Cascara was used in traditional medicine as a laxative. The dried, aged bark of R. purshiana used by indigenous native cultures and settler Euro-Americans as a laxative is similar to other anthraquinone-containing herbal preparations of leaves and fruits of senna, the latex of Aloe vera, and the root of the rhubarb plant. Commercially, it is called "cascara sagrada" ('sacred bark' in Spanish), while in the local trade language Chinook Jargon it is known as "chittem bark" or "chitticum bark". Following its introduction to formal U.S. medicine in 1877, it replaced the berries of R. catharticus as the favored laxative. The historical interest in using cascara damaged native cascara populations during the 1900s due to overharvesting.

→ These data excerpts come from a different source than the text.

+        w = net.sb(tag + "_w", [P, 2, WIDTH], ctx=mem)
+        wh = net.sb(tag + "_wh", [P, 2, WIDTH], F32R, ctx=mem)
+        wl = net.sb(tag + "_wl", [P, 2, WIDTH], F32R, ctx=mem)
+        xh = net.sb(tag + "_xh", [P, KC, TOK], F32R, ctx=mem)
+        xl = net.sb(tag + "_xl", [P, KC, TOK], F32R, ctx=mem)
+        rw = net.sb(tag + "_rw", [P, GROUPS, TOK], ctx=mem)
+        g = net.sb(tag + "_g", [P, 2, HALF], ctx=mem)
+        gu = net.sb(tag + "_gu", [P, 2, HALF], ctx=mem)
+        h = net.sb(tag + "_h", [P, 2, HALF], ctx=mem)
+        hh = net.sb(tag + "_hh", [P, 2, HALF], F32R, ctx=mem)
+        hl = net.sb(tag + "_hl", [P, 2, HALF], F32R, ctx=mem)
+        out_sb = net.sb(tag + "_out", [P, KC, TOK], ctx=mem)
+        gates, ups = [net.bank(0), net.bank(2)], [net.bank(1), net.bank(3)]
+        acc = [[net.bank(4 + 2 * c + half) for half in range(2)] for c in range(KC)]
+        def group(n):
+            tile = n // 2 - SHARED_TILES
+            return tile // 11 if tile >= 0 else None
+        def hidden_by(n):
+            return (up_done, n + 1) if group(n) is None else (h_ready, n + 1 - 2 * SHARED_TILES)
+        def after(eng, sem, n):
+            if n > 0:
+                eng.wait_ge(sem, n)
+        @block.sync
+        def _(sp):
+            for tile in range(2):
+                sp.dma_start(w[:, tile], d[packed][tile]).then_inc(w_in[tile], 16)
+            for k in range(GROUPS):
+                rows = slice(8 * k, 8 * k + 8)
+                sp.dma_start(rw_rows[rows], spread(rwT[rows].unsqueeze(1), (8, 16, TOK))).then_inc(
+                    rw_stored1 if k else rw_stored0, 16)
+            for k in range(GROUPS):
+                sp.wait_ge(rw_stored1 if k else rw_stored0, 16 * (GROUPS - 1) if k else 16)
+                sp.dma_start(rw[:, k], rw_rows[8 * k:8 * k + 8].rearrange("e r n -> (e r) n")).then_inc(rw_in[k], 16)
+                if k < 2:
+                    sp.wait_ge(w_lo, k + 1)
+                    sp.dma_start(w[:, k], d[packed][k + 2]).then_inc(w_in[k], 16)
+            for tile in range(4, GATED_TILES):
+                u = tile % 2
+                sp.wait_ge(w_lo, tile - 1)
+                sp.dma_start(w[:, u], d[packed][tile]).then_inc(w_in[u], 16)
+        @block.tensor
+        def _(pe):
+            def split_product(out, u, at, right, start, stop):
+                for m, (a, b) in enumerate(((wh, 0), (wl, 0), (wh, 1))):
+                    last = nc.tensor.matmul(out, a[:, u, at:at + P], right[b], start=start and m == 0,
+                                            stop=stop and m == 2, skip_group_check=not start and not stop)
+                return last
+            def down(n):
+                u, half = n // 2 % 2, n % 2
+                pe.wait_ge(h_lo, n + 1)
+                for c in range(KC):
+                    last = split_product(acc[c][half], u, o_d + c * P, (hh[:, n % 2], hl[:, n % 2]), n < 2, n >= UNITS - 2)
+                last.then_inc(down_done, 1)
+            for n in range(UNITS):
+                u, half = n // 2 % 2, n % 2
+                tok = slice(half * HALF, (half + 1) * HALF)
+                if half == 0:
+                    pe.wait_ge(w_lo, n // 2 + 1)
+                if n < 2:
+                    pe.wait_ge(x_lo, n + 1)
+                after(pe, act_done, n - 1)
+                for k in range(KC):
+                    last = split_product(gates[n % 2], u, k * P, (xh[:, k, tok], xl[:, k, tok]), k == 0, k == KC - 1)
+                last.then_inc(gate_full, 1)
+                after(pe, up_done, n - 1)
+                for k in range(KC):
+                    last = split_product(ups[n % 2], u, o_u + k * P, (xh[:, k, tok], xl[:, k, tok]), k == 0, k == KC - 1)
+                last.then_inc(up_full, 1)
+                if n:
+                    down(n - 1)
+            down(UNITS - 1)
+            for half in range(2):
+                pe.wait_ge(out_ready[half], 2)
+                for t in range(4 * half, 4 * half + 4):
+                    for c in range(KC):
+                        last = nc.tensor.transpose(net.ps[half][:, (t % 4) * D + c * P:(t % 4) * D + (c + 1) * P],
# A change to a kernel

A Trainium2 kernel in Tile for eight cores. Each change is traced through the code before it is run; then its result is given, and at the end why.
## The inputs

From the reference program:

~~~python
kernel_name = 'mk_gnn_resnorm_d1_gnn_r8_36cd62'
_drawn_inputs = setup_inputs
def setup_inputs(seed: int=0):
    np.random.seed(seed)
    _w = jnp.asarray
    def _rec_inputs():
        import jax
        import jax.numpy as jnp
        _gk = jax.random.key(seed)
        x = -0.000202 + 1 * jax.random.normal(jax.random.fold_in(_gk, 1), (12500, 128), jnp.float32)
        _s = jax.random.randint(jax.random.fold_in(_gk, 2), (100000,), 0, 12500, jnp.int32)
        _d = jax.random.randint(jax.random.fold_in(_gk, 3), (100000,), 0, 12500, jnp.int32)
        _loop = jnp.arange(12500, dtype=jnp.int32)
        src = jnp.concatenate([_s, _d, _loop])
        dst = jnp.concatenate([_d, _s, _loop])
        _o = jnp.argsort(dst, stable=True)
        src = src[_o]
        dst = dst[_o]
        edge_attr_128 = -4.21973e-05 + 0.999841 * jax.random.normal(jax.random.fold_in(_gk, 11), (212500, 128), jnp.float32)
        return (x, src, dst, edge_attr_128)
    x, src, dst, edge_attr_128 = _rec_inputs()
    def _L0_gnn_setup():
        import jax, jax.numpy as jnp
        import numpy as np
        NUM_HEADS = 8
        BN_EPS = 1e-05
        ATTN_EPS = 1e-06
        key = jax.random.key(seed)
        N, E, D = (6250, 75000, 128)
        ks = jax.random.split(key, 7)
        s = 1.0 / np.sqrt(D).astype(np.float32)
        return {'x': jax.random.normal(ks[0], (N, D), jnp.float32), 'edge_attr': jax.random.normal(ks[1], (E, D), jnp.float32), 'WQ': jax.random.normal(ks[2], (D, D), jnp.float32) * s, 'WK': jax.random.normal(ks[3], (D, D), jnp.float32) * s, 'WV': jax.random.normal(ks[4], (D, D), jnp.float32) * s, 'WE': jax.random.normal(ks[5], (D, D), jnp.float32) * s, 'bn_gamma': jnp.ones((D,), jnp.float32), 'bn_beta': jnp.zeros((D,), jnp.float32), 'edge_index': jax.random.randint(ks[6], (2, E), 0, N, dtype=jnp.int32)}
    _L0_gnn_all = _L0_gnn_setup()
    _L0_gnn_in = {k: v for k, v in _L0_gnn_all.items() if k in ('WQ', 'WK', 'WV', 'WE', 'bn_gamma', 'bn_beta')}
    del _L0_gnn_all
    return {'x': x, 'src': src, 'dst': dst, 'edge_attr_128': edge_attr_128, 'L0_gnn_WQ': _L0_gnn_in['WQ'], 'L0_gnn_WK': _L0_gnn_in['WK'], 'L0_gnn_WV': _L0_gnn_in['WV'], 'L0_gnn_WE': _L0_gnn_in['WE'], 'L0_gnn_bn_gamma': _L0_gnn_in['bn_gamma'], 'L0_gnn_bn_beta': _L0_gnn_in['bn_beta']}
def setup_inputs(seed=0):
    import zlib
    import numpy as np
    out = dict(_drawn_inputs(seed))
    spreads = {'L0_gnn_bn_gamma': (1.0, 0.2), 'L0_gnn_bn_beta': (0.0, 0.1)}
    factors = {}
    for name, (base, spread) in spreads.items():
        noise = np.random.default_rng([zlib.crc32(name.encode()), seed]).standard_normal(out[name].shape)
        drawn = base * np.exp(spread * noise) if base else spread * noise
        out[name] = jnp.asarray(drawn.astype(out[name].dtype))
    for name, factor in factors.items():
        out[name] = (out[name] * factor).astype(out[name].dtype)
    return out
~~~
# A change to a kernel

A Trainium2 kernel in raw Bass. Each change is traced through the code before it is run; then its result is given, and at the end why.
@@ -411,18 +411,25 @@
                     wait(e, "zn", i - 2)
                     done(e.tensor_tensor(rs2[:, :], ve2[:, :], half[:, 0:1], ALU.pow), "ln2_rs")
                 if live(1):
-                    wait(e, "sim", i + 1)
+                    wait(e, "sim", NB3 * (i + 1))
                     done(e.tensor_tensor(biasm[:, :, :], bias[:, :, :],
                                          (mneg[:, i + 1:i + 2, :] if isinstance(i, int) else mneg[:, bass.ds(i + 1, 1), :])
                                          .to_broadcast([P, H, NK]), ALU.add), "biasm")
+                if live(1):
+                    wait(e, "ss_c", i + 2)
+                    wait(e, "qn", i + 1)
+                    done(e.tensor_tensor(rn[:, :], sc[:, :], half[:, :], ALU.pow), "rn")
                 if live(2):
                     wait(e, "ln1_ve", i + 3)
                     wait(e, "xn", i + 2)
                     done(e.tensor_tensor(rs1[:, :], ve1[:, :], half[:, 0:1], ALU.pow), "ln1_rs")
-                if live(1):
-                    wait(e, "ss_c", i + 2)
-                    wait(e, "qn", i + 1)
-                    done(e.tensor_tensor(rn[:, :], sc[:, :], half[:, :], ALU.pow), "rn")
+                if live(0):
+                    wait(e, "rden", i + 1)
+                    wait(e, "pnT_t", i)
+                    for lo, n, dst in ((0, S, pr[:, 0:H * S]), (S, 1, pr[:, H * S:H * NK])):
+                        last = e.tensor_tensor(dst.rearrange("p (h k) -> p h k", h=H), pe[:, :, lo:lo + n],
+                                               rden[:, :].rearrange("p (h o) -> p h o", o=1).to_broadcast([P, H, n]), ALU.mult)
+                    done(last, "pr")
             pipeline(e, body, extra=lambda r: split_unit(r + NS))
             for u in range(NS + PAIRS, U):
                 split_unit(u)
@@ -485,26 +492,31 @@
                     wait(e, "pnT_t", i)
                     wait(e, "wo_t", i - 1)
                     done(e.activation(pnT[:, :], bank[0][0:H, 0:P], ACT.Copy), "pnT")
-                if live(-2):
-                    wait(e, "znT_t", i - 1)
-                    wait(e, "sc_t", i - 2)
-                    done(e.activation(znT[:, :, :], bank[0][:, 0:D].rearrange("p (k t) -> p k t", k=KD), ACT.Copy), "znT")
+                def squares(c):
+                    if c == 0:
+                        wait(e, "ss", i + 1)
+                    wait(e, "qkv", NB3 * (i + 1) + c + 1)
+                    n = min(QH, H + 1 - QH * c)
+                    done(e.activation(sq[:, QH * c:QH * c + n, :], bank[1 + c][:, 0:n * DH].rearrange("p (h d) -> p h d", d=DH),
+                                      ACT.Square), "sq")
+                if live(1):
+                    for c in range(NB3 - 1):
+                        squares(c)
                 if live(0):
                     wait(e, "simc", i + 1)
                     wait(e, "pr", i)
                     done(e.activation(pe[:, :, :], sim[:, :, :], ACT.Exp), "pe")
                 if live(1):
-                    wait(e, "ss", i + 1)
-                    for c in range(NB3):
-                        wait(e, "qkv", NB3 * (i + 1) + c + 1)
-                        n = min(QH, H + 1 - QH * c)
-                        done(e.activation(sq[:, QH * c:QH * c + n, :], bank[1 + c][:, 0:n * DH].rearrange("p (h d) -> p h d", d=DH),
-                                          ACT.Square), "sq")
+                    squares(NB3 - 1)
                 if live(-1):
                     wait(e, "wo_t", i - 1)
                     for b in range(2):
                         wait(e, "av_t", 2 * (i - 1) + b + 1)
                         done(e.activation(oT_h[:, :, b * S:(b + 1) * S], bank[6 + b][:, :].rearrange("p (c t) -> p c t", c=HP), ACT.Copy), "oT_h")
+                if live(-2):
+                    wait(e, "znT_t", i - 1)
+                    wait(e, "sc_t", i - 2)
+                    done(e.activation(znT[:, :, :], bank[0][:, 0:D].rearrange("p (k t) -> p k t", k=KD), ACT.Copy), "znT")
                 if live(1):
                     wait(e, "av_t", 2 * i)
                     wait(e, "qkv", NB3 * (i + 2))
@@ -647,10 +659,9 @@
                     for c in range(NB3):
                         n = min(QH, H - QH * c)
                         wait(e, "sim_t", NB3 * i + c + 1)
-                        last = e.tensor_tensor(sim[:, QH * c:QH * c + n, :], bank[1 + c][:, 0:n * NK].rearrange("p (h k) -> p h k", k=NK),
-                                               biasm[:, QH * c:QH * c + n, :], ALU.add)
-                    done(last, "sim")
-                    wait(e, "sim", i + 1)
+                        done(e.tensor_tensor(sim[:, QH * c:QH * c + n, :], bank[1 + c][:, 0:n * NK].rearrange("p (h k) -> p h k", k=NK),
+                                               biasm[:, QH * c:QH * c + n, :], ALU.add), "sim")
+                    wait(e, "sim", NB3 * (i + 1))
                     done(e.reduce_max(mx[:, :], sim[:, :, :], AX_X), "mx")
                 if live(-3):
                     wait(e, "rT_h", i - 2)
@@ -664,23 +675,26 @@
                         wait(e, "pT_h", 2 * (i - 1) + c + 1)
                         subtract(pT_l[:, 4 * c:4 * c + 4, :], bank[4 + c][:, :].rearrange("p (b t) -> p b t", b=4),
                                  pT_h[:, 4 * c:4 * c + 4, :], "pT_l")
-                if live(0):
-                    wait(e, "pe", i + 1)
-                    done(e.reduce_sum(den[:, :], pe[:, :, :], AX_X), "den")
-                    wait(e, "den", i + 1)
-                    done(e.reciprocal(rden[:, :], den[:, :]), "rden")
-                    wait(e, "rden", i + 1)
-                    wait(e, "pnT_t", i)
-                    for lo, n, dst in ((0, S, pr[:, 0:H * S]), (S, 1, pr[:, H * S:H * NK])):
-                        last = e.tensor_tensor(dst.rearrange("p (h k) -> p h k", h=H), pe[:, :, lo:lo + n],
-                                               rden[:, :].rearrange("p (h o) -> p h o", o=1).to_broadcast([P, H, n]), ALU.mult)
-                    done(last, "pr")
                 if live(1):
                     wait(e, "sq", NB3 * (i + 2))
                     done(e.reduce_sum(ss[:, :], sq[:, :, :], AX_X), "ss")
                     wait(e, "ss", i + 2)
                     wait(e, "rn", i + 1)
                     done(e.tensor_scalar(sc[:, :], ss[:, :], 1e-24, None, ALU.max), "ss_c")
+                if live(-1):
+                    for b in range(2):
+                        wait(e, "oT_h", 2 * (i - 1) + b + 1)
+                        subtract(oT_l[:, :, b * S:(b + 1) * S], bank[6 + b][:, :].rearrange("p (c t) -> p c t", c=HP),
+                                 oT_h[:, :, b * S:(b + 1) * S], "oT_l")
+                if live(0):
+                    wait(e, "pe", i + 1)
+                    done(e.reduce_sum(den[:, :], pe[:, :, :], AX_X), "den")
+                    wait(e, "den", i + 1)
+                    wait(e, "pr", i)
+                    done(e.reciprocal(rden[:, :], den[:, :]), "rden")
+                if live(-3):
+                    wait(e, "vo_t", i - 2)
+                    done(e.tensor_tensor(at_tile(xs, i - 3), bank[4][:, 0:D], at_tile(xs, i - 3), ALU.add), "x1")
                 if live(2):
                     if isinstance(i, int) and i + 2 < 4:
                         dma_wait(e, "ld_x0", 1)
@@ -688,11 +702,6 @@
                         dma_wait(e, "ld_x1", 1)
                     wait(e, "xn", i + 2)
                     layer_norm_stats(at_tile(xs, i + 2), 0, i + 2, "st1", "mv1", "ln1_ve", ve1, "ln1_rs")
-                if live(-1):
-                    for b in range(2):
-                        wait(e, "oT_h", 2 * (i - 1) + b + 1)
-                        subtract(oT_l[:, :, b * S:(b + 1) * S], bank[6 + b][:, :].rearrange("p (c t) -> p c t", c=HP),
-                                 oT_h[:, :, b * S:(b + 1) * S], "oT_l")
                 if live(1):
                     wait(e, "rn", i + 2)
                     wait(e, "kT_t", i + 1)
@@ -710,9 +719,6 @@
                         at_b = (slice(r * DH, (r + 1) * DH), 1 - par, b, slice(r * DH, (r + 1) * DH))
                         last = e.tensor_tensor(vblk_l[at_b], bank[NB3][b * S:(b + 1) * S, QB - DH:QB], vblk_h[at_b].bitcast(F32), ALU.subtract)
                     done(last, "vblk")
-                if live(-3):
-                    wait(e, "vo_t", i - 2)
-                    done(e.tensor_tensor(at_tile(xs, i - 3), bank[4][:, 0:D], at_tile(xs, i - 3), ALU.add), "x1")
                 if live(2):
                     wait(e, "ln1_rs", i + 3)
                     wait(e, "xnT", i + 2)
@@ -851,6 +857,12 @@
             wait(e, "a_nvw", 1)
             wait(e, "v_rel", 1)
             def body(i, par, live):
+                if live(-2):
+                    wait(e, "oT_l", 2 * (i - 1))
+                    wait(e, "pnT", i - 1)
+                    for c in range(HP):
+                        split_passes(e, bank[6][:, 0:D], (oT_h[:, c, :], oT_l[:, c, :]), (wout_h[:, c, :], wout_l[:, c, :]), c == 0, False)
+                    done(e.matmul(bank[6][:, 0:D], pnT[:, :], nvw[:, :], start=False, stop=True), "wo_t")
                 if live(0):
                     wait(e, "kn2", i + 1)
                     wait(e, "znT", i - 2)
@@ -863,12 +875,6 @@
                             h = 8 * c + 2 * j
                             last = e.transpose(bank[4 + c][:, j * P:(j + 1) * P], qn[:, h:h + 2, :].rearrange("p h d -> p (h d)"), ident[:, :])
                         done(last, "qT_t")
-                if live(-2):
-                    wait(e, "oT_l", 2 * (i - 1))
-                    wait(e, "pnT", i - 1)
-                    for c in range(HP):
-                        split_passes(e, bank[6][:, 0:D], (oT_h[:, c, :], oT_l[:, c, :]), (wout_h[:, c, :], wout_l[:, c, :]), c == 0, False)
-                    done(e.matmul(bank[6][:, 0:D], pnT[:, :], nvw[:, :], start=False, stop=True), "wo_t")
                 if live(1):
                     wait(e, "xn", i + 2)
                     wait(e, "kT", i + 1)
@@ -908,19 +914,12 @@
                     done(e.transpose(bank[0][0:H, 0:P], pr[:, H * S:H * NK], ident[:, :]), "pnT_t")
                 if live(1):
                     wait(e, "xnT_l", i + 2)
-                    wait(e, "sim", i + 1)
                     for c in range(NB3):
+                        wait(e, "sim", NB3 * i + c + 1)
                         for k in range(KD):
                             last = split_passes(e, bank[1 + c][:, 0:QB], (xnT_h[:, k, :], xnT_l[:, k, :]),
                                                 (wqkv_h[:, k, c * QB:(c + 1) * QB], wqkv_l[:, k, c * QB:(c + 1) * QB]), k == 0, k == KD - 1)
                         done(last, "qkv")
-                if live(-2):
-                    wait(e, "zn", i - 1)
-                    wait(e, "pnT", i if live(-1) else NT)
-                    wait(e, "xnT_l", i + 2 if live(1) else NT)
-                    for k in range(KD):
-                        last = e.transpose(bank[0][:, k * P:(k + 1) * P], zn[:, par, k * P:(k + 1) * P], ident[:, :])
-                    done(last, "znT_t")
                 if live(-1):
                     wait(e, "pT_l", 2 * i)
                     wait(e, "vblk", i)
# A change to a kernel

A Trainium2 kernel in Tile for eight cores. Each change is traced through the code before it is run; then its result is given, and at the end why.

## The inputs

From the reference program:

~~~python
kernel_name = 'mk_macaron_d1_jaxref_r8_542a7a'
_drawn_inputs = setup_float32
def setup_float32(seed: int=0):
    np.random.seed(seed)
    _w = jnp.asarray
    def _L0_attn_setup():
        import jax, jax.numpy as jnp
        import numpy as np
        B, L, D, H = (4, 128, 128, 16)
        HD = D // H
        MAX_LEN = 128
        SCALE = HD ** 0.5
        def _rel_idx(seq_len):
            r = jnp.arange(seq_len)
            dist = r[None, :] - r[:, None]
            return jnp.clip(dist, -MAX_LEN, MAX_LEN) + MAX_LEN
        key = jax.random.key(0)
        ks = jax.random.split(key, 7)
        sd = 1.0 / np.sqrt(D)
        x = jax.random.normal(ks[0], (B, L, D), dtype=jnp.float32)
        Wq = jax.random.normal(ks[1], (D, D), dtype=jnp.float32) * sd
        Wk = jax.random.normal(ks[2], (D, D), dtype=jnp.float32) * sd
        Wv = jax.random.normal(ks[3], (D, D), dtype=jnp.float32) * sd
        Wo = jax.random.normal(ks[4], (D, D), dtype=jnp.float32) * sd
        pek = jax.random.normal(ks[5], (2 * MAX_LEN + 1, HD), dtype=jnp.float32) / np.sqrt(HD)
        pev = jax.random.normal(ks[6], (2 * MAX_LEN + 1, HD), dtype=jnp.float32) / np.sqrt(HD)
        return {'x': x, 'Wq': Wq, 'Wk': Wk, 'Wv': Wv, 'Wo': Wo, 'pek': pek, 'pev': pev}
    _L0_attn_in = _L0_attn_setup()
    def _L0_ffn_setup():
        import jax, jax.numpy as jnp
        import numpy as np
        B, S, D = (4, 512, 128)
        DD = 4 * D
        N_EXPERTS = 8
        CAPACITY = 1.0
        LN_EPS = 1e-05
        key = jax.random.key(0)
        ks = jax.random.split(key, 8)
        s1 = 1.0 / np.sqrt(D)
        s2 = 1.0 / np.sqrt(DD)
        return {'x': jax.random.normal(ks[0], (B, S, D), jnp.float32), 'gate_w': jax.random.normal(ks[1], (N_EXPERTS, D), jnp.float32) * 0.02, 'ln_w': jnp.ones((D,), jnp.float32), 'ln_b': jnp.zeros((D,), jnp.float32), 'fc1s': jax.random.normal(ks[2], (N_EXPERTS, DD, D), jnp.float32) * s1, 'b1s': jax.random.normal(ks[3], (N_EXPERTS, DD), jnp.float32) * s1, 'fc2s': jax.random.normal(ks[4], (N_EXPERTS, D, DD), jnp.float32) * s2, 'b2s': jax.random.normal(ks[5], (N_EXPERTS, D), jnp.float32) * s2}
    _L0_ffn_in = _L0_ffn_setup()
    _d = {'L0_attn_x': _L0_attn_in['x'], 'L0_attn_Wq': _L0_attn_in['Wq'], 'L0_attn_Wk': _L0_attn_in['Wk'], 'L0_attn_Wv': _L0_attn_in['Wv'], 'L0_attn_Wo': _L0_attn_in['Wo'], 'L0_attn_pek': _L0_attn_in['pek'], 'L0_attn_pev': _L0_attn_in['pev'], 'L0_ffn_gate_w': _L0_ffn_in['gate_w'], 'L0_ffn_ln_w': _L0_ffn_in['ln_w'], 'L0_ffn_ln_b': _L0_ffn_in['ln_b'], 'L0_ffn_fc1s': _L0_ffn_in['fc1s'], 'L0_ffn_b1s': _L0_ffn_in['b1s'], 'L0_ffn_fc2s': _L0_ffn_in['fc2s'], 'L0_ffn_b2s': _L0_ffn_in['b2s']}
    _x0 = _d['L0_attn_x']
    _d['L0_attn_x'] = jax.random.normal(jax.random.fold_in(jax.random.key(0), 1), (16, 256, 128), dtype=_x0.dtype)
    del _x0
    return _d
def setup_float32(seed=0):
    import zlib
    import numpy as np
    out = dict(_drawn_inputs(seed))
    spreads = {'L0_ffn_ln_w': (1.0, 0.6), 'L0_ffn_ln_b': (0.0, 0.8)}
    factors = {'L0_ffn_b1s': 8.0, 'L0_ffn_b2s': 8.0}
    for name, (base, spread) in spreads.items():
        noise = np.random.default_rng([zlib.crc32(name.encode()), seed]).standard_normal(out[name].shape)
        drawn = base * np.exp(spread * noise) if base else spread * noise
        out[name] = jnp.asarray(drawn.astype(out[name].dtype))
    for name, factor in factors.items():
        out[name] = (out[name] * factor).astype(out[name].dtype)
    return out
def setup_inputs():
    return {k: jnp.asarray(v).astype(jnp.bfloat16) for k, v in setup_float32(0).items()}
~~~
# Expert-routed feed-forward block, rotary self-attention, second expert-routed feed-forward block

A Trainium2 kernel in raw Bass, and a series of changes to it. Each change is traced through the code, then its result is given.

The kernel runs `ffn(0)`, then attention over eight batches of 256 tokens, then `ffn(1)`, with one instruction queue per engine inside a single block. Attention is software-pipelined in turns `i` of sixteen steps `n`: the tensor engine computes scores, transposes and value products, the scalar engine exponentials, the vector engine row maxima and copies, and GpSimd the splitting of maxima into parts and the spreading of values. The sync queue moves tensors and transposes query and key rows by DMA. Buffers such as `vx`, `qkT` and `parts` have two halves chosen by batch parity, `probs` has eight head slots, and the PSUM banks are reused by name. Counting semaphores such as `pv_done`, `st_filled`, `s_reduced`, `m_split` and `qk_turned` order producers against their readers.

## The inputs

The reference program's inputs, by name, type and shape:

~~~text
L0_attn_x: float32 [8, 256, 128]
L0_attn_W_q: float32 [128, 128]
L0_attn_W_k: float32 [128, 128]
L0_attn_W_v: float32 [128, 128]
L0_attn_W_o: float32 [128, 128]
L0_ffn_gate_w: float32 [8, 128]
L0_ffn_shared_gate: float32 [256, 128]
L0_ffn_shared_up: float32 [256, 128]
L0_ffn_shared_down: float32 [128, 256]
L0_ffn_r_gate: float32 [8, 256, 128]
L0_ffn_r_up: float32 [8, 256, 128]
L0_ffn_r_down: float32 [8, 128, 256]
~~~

==== Preparation in folk medicine ====
The bark is collected in the spring or early summer, when it easily peels from the tree.

Once stripped from the tree, the bark must be aged for several months, because fresh cut, dried bark causes vomiting and violent diarrhea. This drying is generally done in the shade to preserve its characteristic yellow color. This process can be quickened by simply baking the bark at a low temperature for several hours. Botanist J. Morton suggests using a dose of 10–30 grains, dissolved in water, or 0.6–2.0 cc for fluid extract. J.A. Duke suggests an effective dosage is approximately 1–3 g dried bark, or 1–2.5 g powdered bark.

=== Other uses ===
The fruit can also be eaten cooked or raw, but has a laxative effect. The food industry sometimes uses cascara as a flavoring agent for liquors, soft drinks, ice cream, and baked goods. Cascara honey is edible, but slightly laxative. The wood is used by local people for posts, firewood, and turnery. It is also planted as an ornamental, to provide food and habitat for wildlife, or to prevent soil erosion. Due to its bitter taste, cascara can be used to stop nail-biting by applying it to the fingernails.